Guest Article #50: For the Joy of Sharing

The Virtual Guests At My Dinner Table

By Swati Kakodkar
Educator, Founder & Storyteller – STORY KI BORY, Bangalore


Foreword by Venkat
Just as ‘No size fits all’, no meaning fits all because in the human space, there is no end to its dimensions. Meanings switch quickly depending on the level of one’s trust, interest, purpose and needs. There could be as many reasons to connect as there could be for conflicts. Given the presence of humans in any social situation, there is always a different shade of meaning for everyone and humor is certainly one of the dimensions among them.

Swati presents a sweet chapter in a lighter vein from the pages of the pandemic we all have lived through. I am sure this story will resonate with most people who worked online, having innumerable meetings with some in parallel with lunch or dinner in the presence of other family members. While the pandemic taught us many great lessons on human values, it also brought in peculiar and unusual social situations to savor in irrepressible waves of laughter.


Enjoy this lovely short story from a wonderful story teller – Swati Kakodkar.


Swati Kakodkar is the Founder & Storyteller at “Story ki Bory®” – an initiative with a vision to make a definite difference, and create a positive change through the transforming energy of stories and storytelling. Swati believes in destiny, and at the same time strongly believes that it’s up to each person to make it a reality – like when she stumbled upon storytelling in the US libraries where she participated in the parent-child sessions with her son. She herself was so awed by the story time program that she decided to try her hand at it.

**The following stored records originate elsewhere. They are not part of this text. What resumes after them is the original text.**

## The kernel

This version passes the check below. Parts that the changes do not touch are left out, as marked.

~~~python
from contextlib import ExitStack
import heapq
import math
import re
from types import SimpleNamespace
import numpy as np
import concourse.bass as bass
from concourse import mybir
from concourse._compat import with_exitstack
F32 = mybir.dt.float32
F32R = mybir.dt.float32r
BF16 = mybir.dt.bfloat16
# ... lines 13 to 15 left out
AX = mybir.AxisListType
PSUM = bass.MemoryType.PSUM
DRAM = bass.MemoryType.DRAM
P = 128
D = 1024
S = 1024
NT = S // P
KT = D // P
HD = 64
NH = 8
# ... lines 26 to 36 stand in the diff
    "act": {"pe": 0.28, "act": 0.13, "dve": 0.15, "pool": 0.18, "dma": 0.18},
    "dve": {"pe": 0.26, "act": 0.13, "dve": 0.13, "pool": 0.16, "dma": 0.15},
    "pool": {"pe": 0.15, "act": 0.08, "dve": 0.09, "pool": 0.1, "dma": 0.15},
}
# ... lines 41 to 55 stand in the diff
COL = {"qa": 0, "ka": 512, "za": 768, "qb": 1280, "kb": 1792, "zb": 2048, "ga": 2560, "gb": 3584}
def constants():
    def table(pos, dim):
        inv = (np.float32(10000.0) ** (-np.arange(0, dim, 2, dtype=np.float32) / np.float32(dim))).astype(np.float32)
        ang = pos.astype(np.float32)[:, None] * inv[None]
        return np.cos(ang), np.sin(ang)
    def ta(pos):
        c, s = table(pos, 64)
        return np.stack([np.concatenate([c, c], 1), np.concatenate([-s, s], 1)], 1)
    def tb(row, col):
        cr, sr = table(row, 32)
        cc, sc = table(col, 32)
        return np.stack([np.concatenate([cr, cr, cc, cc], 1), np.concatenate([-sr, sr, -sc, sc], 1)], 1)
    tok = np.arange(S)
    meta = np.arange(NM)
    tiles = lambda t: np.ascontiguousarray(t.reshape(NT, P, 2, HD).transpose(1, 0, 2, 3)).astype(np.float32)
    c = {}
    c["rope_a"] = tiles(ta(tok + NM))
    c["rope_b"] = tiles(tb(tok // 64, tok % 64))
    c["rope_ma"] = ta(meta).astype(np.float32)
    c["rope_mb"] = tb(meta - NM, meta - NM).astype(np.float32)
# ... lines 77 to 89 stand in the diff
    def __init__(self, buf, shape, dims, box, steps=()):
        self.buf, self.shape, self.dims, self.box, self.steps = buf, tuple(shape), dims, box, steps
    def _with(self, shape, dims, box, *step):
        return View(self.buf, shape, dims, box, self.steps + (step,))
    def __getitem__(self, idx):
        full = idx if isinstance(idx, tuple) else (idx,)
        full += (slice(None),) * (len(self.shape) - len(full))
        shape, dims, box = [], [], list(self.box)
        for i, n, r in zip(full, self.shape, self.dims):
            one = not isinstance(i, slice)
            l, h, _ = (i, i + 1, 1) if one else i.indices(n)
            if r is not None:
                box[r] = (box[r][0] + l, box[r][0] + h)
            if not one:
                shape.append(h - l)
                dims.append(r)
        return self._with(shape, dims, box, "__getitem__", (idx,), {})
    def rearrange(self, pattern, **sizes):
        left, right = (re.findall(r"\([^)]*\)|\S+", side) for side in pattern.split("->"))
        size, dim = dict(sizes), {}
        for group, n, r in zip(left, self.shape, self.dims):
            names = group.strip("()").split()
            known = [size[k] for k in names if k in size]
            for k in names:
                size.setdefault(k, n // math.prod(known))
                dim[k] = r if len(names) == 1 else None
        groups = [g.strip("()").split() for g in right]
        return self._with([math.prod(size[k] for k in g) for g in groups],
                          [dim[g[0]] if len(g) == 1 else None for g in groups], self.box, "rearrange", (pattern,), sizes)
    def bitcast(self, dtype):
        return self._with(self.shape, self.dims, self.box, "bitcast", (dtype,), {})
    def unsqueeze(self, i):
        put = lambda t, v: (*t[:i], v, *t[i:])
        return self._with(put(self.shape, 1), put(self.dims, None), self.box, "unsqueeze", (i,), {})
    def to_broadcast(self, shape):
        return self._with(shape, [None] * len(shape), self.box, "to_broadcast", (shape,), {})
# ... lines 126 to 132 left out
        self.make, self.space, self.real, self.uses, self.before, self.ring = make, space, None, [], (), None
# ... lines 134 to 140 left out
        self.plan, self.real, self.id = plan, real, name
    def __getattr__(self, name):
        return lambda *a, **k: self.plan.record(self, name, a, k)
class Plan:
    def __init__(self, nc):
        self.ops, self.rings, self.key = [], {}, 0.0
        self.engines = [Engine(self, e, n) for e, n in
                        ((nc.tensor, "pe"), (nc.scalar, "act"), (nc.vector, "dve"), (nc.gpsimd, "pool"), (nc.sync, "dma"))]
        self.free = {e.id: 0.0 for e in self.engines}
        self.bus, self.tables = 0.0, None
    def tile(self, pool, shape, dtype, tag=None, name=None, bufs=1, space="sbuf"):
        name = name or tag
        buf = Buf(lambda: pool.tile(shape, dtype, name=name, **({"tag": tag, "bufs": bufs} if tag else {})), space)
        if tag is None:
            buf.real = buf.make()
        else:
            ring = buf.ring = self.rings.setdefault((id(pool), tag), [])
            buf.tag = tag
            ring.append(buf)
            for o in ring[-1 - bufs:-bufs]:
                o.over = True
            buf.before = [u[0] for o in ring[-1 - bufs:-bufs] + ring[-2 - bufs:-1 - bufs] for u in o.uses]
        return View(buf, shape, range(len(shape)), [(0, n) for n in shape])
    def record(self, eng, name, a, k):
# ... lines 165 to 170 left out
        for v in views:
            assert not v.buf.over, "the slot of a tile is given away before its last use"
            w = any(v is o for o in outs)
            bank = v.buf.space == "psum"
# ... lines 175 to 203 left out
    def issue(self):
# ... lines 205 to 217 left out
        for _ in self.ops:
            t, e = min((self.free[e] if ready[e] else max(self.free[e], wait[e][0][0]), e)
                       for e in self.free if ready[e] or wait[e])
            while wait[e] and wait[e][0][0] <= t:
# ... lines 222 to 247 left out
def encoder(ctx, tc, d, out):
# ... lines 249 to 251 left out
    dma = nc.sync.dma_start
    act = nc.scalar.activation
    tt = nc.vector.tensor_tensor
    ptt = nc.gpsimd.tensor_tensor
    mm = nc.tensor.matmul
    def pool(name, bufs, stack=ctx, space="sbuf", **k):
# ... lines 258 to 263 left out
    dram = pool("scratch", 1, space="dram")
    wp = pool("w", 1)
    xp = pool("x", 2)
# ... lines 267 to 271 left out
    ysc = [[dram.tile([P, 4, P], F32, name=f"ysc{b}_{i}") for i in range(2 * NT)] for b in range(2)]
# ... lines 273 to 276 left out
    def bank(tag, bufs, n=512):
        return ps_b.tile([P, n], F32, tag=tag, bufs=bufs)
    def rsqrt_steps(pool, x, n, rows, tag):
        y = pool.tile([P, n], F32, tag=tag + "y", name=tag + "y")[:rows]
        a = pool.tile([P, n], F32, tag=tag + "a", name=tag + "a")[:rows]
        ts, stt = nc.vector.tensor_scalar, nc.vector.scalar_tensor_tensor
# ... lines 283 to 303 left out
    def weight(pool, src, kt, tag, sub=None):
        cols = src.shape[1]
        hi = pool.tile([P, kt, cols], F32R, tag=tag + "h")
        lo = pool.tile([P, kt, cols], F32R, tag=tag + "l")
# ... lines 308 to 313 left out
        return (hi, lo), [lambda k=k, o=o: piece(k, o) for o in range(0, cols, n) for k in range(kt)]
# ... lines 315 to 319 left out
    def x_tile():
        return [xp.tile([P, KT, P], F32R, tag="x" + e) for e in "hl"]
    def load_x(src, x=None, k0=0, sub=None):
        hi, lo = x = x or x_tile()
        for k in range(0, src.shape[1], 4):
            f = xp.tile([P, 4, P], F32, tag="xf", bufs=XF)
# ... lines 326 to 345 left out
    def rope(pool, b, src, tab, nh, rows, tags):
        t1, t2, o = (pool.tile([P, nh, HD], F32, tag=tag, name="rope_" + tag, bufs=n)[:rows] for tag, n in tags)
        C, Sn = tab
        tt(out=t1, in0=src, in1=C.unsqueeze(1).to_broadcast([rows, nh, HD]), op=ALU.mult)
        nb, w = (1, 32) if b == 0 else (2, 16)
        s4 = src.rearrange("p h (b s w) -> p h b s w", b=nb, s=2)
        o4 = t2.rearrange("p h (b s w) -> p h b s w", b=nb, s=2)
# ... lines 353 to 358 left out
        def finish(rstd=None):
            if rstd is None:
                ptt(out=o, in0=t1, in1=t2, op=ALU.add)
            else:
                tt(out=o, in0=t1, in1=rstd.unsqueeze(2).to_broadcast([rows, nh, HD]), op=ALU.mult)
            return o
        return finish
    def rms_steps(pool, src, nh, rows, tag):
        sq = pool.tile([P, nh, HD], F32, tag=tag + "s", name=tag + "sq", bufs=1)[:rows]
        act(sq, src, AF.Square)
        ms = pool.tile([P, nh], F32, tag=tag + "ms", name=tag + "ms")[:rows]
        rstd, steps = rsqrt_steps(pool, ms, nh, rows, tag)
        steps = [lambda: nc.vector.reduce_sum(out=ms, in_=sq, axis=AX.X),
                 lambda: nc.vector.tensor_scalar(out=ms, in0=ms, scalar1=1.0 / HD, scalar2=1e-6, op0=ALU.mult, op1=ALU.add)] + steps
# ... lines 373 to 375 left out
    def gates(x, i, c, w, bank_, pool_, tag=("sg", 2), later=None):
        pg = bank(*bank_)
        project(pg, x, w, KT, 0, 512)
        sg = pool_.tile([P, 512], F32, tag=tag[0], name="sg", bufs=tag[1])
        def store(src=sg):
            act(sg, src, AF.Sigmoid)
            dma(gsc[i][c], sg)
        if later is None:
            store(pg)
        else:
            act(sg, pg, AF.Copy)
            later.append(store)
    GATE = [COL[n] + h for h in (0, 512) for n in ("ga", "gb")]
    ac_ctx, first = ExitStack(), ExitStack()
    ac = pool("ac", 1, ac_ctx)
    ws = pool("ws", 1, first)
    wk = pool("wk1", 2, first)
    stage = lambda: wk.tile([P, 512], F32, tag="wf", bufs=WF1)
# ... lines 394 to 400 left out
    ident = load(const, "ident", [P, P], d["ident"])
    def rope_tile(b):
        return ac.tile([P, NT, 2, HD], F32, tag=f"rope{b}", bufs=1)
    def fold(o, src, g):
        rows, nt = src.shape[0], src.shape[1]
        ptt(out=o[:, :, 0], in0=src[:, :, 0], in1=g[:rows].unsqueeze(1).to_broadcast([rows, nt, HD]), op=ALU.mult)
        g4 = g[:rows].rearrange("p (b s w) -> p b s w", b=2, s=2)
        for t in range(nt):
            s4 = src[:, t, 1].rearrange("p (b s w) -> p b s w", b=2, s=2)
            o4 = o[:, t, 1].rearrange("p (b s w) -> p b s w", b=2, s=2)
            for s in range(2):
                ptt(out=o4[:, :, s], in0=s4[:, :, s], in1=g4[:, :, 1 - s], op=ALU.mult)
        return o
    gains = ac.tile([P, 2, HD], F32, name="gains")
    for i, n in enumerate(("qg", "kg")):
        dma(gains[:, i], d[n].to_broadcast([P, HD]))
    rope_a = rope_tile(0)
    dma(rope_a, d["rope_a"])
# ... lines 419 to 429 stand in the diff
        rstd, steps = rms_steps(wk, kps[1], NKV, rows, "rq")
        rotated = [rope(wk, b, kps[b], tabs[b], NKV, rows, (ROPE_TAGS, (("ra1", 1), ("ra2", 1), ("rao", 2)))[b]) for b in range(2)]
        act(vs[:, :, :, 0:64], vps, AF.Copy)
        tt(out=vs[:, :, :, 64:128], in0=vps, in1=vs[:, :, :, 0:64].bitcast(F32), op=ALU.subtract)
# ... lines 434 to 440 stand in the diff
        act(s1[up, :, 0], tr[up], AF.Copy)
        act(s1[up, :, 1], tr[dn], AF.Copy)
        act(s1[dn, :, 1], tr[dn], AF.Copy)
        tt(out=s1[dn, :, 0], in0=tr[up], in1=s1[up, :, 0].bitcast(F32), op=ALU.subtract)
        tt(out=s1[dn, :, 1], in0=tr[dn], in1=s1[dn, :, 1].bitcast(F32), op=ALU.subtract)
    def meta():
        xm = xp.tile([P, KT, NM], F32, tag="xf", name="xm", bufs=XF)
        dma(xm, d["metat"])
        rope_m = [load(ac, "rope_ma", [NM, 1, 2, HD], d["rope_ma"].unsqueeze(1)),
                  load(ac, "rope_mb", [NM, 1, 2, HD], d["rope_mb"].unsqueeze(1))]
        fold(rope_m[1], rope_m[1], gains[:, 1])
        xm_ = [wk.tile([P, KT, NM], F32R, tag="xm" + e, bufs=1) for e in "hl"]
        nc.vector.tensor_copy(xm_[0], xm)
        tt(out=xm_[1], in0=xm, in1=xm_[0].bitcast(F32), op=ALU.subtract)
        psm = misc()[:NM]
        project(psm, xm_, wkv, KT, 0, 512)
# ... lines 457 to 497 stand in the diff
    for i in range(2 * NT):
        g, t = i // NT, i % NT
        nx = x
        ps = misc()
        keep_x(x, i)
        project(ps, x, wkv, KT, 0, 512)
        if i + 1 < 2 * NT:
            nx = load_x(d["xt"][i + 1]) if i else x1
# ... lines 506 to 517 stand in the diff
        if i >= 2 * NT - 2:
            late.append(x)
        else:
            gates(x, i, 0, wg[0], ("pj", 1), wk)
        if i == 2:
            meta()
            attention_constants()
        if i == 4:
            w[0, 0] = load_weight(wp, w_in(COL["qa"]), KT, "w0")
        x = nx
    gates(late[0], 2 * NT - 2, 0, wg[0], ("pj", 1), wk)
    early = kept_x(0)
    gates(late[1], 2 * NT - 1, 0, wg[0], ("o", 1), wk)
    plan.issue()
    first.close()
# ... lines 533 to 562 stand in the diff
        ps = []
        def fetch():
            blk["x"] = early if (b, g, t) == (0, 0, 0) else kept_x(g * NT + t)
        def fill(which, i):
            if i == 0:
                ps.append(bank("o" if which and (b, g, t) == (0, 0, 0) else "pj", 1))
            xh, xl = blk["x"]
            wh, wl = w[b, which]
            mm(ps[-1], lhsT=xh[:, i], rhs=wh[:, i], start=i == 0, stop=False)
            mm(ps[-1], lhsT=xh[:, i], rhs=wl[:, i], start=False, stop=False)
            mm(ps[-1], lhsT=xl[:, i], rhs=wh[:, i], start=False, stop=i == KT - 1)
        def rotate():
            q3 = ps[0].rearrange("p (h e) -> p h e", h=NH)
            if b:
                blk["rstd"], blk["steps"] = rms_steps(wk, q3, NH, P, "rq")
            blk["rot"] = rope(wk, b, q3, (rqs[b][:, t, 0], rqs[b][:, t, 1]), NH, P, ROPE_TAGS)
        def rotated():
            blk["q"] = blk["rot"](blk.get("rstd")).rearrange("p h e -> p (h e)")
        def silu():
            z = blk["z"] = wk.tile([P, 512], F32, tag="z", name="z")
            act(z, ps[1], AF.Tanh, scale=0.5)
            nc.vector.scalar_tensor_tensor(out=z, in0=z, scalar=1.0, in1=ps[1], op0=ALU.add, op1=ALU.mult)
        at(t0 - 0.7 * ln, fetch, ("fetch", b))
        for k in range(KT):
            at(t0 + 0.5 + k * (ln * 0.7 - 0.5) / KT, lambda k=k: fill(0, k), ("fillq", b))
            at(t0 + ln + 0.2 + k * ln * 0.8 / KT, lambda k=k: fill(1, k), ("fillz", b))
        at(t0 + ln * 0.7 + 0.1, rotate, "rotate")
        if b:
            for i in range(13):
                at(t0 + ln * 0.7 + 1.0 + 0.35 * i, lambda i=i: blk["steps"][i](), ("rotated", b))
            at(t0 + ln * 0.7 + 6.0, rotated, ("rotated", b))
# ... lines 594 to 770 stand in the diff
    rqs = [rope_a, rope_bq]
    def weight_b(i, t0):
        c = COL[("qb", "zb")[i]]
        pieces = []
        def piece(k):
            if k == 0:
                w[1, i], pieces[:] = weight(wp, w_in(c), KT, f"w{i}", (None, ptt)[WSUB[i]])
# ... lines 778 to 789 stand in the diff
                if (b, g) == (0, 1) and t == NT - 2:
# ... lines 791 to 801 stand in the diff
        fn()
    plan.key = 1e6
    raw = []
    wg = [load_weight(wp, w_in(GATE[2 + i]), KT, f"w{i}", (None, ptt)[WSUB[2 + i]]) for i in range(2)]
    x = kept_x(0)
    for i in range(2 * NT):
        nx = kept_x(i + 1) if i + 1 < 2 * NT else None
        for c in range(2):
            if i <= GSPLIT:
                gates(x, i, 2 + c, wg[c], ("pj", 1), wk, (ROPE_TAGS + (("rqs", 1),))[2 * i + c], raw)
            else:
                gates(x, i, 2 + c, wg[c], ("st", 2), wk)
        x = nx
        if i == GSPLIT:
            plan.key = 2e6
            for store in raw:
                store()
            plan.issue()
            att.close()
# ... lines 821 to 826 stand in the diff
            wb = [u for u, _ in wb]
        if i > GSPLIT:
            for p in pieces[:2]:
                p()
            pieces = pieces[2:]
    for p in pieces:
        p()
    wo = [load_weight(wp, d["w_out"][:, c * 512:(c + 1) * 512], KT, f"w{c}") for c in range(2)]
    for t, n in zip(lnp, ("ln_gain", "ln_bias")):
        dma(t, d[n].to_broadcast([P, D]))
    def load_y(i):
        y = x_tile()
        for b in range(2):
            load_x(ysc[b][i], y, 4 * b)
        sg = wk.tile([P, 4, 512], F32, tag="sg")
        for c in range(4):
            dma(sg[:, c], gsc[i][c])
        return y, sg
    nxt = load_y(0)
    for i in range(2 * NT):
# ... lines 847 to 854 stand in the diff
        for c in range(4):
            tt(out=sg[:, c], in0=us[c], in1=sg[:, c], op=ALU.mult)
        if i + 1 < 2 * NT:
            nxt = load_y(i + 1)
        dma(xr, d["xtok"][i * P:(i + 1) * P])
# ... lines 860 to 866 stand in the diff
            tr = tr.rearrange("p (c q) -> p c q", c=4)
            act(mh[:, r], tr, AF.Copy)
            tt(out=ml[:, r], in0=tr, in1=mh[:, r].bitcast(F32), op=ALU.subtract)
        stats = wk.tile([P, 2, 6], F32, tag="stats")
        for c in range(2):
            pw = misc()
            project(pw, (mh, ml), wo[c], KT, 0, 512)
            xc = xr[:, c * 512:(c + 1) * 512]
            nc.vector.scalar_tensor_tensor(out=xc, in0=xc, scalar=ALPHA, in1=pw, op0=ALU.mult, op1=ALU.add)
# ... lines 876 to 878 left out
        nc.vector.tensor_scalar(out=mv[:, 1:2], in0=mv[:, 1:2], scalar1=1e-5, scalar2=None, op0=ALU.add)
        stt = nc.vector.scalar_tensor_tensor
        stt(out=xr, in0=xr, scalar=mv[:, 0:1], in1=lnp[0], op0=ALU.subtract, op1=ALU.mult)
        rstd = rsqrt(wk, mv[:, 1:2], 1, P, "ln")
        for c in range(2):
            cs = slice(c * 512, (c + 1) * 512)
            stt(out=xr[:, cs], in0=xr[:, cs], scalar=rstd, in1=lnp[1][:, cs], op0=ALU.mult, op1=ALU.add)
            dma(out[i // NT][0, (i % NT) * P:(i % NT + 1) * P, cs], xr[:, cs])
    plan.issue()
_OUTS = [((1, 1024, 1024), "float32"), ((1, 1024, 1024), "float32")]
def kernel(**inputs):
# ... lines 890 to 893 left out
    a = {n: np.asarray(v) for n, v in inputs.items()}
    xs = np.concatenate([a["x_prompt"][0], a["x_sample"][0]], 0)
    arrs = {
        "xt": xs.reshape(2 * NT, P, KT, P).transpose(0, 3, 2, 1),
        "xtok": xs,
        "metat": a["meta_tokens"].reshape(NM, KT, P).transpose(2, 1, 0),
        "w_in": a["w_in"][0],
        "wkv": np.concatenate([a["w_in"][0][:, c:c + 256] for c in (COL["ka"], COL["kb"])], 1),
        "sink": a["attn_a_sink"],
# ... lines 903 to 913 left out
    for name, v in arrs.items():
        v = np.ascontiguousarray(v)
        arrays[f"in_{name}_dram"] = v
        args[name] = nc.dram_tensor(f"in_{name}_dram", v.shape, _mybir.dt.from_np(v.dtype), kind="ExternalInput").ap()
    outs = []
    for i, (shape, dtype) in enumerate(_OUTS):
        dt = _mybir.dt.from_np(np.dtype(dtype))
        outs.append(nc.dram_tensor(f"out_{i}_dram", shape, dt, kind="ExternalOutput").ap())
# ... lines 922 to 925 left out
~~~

Website: http://www.storykibory.co.in

The Virtual Guests At My Dinner Table

“Papa, was Tanmay from your office team asked to leave because he did not complete any of his tasks on time?” My hubby is aghast, hearing this question from my 13-year-old! Hubby looks at me with a big question mark on his face – “How does the child know this?” “Don’t ask me”, I retaliate, “Blame it on the virtual guests who have been joining us at the dinner table!”

When the pandemic struck, hubby started working from home, like thousands of other IT professionals in the city of Bangalore, and elsewhere in the world. With rooms in the apartment occupied due to online school classes, hubby was relegated to the common dining area in the house – and I must admit he took it up without a fuss. But what the rest of the family didn’t realize was that with this arrangement, we brought home a bunch of virtual guests who joined us for dinner every night as hubby ate dinner while being in and out of office meetings.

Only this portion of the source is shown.